What makes “Jacksonians” weary of nation-building is not the goal of establishing new political institutions in another country. It is instead the time that it takes to do this and the “ingratitude” of the alleged beneficiaries of our interventions that tend to turn them against prolonged deployments. The charge of “ingratitude,” of course, is inevitable if you believe that you have been doing another nation a favor by invading and wrecking their country.

“…movement conservatives have become accustomed over the last three decades to advocating for both a larger military and for a greater willingness to use force around the world. Skepticism of peacekeeping and humanitarian missions has tended to come from the belief that threats are ubiquitous and the military cannot be distracted by such irrelevancies, but this is absolutely not skepticism about deploying forces overseas and initiating force against a variety of other state and non-state actors. It is actually evidence of the depressing lack of skepticism Republicans have when it comes to entering into or starting wars.”
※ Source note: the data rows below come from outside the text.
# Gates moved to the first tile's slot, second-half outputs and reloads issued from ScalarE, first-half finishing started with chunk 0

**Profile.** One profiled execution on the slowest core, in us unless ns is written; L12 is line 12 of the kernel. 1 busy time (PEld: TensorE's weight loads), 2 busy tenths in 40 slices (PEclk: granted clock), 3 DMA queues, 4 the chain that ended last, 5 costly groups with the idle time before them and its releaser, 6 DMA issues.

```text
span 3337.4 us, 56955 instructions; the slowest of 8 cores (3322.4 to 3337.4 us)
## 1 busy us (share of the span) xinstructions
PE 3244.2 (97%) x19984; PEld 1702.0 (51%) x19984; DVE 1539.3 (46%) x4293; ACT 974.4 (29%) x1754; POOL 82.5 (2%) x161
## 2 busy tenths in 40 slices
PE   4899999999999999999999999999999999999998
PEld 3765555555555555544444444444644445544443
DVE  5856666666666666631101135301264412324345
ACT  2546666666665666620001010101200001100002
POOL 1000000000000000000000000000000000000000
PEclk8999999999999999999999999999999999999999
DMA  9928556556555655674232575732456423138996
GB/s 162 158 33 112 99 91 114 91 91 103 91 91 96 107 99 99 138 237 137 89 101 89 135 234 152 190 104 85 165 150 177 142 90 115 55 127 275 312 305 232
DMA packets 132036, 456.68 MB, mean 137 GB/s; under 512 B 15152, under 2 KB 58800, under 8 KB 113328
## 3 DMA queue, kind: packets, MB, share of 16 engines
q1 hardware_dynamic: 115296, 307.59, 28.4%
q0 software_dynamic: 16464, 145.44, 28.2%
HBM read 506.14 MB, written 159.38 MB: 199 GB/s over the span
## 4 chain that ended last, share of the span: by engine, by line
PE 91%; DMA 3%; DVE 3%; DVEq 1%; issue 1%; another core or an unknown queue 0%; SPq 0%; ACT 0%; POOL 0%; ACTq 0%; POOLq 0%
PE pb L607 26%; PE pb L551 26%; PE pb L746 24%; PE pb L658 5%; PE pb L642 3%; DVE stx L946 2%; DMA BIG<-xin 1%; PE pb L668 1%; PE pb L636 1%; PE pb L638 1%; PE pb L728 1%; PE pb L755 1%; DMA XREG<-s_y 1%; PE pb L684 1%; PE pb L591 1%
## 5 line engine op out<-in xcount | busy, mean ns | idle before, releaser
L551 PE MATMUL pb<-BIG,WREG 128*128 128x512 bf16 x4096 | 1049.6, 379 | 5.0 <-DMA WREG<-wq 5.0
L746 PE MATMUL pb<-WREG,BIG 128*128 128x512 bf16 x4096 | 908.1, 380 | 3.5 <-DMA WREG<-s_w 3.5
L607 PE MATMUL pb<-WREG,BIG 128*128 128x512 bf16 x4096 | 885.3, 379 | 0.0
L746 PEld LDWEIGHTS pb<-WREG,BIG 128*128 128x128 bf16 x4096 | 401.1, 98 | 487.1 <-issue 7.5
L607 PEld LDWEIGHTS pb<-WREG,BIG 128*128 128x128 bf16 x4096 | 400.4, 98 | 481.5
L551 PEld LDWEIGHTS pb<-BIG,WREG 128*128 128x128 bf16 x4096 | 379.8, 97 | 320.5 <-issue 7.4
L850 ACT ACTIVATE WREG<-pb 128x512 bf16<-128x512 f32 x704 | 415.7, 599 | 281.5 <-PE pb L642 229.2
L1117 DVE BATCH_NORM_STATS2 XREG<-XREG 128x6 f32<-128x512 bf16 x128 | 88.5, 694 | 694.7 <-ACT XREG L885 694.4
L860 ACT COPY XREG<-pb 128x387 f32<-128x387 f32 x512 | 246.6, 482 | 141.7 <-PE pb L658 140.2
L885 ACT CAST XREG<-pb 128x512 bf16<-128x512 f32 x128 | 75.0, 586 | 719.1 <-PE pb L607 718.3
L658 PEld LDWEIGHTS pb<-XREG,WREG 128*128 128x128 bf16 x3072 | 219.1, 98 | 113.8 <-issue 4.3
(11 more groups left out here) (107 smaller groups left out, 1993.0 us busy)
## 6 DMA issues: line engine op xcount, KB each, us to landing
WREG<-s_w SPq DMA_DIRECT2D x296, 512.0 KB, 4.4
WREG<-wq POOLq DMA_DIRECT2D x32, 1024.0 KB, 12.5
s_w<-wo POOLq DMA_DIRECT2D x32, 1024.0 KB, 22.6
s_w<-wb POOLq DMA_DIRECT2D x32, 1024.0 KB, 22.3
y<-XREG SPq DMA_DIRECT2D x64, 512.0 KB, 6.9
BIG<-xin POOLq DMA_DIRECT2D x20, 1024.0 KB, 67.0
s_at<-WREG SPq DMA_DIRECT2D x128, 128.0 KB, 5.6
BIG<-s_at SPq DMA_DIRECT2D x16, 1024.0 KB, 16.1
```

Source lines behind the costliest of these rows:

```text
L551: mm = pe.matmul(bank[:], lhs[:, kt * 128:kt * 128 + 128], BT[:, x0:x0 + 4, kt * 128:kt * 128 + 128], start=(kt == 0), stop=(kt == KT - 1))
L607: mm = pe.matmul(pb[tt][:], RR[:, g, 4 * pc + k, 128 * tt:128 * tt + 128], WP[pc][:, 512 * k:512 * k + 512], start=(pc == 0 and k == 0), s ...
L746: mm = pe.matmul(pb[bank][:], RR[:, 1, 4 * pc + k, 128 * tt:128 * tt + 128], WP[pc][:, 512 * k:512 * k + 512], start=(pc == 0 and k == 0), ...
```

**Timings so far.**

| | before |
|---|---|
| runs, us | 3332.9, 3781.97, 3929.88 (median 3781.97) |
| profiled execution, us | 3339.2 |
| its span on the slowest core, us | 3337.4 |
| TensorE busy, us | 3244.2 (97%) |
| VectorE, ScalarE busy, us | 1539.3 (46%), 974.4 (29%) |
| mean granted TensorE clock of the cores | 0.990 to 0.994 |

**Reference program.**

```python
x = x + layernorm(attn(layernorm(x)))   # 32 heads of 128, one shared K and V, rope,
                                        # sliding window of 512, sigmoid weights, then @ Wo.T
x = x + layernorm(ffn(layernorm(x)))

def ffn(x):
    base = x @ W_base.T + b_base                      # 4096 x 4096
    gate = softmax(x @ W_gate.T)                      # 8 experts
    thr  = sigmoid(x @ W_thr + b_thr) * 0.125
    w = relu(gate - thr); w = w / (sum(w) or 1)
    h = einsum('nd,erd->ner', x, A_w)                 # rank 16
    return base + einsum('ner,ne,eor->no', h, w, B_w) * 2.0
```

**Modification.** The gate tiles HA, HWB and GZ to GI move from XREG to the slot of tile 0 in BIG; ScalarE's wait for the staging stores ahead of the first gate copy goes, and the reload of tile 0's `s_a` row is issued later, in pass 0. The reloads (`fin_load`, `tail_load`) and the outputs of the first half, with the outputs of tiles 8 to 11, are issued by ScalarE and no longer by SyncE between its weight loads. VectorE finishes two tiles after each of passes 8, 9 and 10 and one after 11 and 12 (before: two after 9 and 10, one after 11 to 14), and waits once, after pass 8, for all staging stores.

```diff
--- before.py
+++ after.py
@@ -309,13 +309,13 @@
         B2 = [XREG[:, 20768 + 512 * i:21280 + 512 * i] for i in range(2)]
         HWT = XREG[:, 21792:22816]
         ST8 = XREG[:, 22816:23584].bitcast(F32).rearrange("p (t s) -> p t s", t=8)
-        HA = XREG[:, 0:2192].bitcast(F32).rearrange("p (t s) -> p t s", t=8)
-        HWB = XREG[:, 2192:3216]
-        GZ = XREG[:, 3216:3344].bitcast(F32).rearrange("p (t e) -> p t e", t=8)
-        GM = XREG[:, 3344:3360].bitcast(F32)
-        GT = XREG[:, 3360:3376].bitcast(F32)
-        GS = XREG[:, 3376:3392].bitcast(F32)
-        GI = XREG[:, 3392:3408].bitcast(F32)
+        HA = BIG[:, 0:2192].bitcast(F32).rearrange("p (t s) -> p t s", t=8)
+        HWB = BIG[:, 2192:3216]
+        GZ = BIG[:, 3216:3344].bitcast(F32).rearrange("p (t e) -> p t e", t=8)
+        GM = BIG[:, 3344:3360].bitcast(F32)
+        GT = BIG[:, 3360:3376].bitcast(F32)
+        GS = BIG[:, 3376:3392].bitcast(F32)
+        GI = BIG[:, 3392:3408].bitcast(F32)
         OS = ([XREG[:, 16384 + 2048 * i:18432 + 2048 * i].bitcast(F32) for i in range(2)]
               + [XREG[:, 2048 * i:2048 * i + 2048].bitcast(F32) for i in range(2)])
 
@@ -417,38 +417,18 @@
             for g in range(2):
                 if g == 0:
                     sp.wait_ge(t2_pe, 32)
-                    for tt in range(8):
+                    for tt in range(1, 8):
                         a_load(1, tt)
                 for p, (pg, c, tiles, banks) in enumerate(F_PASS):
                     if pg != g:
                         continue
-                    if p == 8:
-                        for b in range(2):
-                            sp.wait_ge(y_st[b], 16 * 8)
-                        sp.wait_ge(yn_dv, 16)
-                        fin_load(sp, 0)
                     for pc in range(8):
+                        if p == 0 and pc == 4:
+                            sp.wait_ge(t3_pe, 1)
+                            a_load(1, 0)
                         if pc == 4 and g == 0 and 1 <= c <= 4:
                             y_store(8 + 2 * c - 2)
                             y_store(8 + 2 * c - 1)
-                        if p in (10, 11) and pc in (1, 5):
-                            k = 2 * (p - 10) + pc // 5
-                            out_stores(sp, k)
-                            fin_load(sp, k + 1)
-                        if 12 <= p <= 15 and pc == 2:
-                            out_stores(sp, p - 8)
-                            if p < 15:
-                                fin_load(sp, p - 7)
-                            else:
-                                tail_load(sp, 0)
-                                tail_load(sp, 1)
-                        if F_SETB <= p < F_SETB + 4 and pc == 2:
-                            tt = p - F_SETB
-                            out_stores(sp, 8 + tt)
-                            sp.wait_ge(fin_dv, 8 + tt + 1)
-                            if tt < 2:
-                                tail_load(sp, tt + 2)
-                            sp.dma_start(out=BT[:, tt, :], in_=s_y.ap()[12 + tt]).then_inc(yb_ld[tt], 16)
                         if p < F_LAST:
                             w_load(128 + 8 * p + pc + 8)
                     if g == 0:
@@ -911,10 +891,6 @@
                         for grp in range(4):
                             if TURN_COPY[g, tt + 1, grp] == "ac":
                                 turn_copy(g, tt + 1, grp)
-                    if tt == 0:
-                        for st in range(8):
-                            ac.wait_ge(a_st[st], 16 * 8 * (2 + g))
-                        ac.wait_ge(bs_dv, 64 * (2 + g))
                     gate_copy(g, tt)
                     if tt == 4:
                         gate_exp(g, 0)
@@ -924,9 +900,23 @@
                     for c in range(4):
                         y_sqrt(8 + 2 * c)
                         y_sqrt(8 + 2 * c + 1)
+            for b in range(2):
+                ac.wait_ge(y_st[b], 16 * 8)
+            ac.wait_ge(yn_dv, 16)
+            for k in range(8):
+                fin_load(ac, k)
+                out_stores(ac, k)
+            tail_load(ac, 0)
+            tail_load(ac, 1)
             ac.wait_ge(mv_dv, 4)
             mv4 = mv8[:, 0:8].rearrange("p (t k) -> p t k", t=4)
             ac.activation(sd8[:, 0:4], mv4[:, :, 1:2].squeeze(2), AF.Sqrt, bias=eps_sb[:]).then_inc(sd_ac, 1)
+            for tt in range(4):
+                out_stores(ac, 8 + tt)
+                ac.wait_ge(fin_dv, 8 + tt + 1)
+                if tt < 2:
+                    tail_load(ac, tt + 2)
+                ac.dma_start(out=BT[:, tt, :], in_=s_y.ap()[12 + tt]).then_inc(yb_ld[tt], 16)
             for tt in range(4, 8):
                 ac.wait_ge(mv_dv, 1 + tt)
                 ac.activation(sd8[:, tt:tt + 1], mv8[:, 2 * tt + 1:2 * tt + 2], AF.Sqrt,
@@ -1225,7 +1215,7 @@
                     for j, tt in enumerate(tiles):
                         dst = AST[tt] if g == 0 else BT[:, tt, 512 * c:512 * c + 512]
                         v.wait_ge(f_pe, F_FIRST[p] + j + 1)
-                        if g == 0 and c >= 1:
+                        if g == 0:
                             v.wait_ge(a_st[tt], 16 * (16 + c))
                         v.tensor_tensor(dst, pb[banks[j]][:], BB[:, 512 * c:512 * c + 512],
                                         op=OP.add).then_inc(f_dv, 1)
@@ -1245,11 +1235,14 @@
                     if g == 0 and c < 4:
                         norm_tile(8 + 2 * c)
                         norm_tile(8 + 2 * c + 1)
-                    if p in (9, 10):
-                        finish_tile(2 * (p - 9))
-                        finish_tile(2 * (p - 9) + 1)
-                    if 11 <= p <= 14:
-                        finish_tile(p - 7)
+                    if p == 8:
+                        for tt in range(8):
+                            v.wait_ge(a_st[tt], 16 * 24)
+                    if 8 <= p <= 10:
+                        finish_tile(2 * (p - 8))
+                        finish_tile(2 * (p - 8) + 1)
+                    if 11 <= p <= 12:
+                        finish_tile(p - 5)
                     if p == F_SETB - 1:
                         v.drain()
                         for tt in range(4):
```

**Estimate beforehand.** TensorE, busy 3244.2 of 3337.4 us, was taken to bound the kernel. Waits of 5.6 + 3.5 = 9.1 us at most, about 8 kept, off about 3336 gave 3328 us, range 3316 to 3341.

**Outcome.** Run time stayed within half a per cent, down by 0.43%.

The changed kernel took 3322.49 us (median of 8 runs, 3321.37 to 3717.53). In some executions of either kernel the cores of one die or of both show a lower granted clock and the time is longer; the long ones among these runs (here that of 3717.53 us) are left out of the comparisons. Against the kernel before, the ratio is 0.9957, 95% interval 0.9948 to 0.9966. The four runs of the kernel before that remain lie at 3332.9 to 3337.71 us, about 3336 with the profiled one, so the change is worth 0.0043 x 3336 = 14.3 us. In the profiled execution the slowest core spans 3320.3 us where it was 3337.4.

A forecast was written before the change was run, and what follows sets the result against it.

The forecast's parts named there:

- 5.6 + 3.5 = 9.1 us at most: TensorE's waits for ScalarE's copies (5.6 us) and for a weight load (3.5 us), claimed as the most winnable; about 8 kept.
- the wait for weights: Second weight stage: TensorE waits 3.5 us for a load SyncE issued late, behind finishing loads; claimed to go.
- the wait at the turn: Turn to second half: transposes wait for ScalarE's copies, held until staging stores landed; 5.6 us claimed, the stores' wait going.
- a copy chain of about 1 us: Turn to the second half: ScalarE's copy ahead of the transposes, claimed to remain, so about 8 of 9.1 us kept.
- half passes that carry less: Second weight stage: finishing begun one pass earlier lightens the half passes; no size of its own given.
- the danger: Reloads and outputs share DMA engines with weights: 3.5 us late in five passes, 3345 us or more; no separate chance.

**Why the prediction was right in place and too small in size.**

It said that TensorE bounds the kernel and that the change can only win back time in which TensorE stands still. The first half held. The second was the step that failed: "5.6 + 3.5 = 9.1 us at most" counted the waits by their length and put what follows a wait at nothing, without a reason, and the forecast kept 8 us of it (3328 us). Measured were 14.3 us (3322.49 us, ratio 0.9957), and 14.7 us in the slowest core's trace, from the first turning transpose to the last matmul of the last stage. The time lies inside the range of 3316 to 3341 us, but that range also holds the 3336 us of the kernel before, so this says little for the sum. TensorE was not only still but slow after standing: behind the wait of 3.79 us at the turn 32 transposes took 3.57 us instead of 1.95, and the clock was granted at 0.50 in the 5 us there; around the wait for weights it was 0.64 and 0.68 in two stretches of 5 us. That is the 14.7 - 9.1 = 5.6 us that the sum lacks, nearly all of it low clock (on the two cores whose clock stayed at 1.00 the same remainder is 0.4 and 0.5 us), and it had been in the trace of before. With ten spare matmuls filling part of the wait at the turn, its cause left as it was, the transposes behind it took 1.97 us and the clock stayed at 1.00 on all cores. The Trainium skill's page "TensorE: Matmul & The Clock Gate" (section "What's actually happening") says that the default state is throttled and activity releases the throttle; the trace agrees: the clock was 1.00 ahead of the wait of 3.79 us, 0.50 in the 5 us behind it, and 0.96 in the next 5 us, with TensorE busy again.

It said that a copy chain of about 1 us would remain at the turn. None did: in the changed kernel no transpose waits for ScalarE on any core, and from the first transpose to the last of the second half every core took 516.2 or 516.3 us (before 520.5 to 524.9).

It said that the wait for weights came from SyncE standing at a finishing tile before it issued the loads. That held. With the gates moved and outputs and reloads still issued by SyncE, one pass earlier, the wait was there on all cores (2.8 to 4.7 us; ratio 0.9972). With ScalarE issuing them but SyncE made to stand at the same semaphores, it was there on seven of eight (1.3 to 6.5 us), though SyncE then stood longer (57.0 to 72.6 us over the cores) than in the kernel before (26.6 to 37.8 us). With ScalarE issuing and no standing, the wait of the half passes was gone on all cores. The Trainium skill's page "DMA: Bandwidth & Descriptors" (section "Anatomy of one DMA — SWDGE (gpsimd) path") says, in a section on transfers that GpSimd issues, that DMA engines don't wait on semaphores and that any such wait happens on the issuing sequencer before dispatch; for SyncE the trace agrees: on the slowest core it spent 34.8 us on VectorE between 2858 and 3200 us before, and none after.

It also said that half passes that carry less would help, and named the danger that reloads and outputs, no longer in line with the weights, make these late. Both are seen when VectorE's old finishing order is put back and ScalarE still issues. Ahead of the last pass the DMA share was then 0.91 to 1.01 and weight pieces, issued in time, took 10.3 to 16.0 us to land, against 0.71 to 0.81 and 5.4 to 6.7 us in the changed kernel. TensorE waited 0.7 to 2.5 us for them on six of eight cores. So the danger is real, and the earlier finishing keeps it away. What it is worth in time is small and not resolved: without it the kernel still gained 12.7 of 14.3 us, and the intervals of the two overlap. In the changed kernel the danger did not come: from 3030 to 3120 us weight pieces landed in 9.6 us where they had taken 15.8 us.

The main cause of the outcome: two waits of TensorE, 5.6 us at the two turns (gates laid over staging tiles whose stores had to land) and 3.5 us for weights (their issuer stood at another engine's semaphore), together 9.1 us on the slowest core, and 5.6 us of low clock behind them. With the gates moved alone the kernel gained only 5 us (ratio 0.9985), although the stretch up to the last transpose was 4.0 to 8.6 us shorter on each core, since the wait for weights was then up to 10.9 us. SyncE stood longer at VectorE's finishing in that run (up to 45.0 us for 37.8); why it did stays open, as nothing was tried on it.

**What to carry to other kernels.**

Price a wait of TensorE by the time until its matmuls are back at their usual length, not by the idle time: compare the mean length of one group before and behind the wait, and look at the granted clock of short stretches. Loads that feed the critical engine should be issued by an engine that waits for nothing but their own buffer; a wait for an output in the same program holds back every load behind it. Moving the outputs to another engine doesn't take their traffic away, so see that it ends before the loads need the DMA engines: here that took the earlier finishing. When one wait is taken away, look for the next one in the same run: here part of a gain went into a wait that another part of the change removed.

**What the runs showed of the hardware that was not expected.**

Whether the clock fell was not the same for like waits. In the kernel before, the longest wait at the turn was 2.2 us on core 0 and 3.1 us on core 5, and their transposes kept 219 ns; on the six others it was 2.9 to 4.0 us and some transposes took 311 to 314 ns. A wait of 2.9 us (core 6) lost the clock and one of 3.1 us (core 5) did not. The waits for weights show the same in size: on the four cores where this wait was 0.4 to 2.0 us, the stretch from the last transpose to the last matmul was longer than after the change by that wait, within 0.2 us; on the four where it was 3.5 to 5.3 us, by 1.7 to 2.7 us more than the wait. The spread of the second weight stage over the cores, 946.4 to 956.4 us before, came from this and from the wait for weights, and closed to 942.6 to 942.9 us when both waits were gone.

I am a long time veteran of the Internet wars between non-interventionist conservatives and interventionist “conservatives,” and Larison’s description of the “Jacksonians” is spot on. I recognize every detail he has written here in the stock “Jacksonians” who frequent pro-war “conservative” websites.

But, I have more hope that we can change the debate than he does do. The true Jacksonians are a dying breed of Kool-Aid drinking bitter-enders. They are the real true believers who will not allow reality to get in the way of their theory. But their ranks are shrinking, and they know it. Places that after 9/11 wanted everyone against the War tried for treason and sedition and didn’t even know an anti-war right existed now recognize anti-war conservatives as articulating a position whose encroachment they must frantically defend against. This is why they reacted so hysterically to Ron Paul and why they continue to react so hysterically to anti-war conservatives. If they didn’t think we were a threat and saw us as just mere eccentric nuisances, then they wouldn’t lose their heads so when confronted by principled non-interventionism.

Activists are jumping ship to our side all the time, but worse for them, Average Joe, whose vote they covet and who they claim to represent, doesn’t care a whit about Iran or resurging Russia or any of their other boogie men. And they are very skeptical about any long term projects in Iraq and Afghanistan. Economic hard times will do that to a nation.

I can see these instinctive conservatives who care nothing about foreign policy adopting over time a policy of thoughtful, principled non-interventionism. The pro-war interventionist bitter-enders will never come over to our side, but they will become increasingly irrelevant, selling something the public isn’t buying and talking mostly to each other.